Furthermore, as in claim 3, by attaching the player seating seat to the game machine body so as to be able to swing or tilt, the player can experience a floating sensation as if he were riding in a spaceship, for example. In addition, the player's viewpoint with respect to the concave mirror changes according to the swinging or tilting motion of the seat, and the reflected image on the concave mirror also swings at the same time, so that the player can experience the feeling of floating more effectively from this aspect as well.

Furthermore, in the shooting game device as claimed in claim 3, by configuring the aiming position as in claim 4, it becomes possible to display the aiming position with a simple configuration and at low cost. .

[Brief explanation of drawings]

FIG. 1 is an overall explanatory diagram of a game device using a concave mirror according to the present invention.

FIG. 2 is a schematic explanatory diagram of the concave mirror shown in FIG. 1 and a game image projected thereon.

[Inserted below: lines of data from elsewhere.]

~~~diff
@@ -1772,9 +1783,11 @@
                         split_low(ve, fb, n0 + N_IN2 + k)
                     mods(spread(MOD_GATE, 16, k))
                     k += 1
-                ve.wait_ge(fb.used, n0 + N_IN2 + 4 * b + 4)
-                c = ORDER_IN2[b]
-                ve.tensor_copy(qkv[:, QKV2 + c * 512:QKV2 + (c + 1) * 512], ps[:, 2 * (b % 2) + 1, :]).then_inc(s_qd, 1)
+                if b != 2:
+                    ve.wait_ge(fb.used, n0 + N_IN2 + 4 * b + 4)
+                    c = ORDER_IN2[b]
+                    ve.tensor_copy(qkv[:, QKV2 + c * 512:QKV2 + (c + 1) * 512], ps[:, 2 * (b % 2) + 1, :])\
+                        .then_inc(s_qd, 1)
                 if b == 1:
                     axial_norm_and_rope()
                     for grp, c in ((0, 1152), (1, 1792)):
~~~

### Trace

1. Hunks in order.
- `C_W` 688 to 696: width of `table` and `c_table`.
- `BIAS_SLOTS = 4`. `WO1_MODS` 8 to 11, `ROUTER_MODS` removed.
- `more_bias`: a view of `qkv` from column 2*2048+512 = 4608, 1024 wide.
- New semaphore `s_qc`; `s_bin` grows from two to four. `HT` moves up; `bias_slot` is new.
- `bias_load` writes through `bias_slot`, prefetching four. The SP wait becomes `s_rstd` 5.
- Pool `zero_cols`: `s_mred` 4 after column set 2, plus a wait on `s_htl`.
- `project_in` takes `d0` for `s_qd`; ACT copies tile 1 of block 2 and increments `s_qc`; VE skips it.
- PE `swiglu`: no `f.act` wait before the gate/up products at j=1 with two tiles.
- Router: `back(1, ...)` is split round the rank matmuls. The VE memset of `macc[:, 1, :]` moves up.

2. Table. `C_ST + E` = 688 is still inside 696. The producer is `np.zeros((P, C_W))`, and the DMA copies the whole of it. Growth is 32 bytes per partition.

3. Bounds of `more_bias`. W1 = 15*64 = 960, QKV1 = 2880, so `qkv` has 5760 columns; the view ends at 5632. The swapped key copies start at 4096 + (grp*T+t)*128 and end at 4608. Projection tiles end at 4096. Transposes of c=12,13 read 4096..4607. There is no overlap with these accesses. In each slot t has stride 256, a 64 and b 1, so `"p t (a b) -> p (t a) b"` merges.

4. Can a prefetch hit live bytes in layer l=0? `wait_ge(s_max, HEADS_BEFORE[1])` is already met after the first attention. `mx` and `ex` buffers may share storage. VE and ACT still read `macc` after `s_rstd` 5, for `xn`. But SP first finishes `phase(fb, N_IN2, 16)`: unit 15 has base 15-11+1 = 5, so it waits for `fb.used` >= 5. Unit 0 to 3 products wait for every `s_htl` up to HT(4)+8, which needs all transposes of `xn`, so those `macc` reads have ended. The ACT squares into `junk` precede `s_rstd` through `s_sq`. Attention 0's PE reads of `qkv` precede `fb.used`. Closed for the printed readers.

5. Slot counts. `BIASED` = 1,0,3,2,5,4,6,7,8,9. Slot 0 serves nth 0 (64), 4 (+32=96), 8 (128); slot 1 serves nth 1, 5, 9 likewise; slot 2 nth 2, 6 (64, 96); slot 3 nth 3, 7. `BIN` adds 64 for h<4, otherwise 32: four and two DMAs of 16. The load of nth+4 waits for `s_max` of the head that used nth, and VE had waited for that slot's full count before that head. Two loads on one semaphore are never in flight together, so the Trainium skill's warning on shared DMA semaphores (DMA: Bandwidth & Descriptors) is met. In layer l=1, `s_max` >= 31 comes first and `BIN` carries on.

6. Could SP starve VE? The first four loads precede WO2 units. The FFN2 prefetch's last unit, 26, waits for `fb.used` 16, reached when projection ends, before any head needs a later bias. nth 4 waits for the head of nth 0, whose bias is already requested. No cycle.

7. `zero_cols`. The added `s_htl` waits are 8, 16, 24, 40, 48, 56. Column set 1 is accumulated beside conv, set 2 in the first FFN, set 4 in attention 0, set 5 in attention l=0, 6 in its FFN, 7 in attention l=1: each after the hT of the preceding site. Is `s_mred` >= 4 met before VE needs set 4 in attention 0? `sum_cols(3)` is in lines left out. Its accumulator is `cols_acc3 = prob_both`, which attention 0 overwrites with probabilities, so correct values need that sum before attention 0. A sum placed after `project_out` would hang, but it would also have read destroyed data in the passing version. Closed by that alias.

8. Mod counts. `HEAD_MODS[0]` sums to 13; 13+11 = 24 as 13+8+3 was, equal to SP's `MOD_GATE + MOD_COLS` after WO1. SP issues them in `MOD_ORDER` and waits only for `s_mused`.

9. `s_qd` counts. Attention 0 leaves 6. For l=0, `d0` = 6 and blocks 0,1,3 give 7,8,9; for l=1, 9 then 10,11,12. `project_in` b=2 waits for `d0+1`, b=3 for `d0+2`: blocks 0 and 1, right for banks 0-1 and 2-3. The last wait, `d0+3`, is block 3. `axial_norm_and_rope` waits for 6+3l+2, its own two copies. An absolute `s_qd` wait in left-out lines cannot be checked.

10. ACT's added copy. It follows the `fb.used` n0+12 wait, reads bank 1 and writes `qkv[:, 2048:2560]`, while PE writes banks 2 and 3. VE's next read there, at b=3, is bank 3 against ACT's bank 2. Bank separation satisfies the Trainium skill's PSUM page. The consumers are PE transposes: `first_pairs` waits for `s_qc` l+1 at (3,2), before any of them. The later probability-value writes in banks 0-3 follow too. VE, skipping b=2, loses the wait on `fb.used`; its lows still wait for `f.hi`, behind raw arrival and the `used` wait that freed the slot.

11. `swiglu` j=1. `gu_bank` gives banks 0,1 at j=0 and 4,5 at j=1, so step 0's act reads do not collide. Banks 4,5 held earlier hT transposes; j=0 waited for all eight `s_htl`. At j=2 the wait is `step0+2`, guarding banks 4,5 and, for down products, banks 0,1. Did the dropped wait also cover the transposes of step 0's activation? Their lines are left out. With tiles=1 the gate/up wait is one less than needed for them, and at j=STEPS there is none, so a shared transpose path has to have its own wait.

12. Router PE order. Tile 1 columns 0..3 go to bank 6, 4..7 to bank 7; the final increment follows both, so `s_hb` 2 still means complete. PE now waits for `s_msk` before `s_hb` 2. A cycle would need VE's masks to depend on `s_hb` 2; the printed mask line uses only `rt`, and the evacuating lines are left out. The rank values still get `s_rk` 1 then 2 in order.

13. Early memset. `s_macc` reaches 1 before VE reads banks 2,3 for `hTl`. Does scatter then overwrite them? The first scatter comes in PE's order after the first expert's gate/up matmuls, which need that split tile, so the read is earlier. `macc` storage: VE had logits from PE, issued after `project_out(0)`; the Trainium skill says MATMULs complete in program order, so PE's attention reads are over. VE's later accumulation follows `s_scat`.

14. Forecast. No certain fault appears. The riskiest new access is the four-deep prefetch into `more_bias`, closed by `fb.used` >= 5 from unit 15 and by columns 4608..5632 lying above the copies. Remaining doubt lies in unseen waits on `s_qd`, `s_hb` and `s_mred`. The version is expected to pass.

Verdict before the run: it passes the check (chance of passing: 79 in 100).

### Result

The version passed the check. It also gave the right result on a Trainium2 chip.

FIG. 3 is an electrical circuit diagram showing main parts of the game device shown in FIG. 1.

[Explanation of symbols]

10 Game console body 12 Concave mirror 14 Display device 20 Base 22 Spring 24 Seat 26 Shooting device 30 Player 32 Viewpoint 42 Trigger button 44 Aiming position detector 100 Center axis 200 Image range 210 Target 220 Standard mark
NM0159
01

Claims (4)

[Claims] 1. A concave mirror installed in front of the player with its central axis tilted at a predetermined angle with respect to the player's viewpoint; and a display device placed in front of the concave mirror and projecting a game screen onto the concave mirror. A game device using a concave mirror, wherein the display device is disposed on the opposite side of the player's viewpoint across the central axis of the concave mirror, and projects the game screen as an enlarged virtual image behind the concave mirror. 2. In claim 1, the display device is arranged such that the distance between the display surface and the center of the concave mirror is approximately equal to the focal length dimension of the concave mirror, and the player's viewpoint is located at a distance between the center of the concave mirror and the center of the concave mirror. A game device using a concave mirror, characterized in that the distance is set to a value between the focal length dimension and the radius of curvature dimension of the concave mirror. 3. The shooting device according to claim 1, further comprising: a seat for seating a player; and a shooting device operated by a player seated on the seat to aim on the concave mirror and shoot at a target; The display device and the concave mirror are mounted and fixed on a game machine main body, and the seat and the shooting device are mounted and fixed on a base that is tiltably or swingably supported on the game machine main body. Game device used. 4. In claim 3, the shooting device comprises:
The display device includes an aim position detection means for detecting an aim position based on a tilt angle with respect to a base, and the display device displays an aim mark on a game screen projected on the concave mirror based on the detected aim position. A game device using a concave mirror.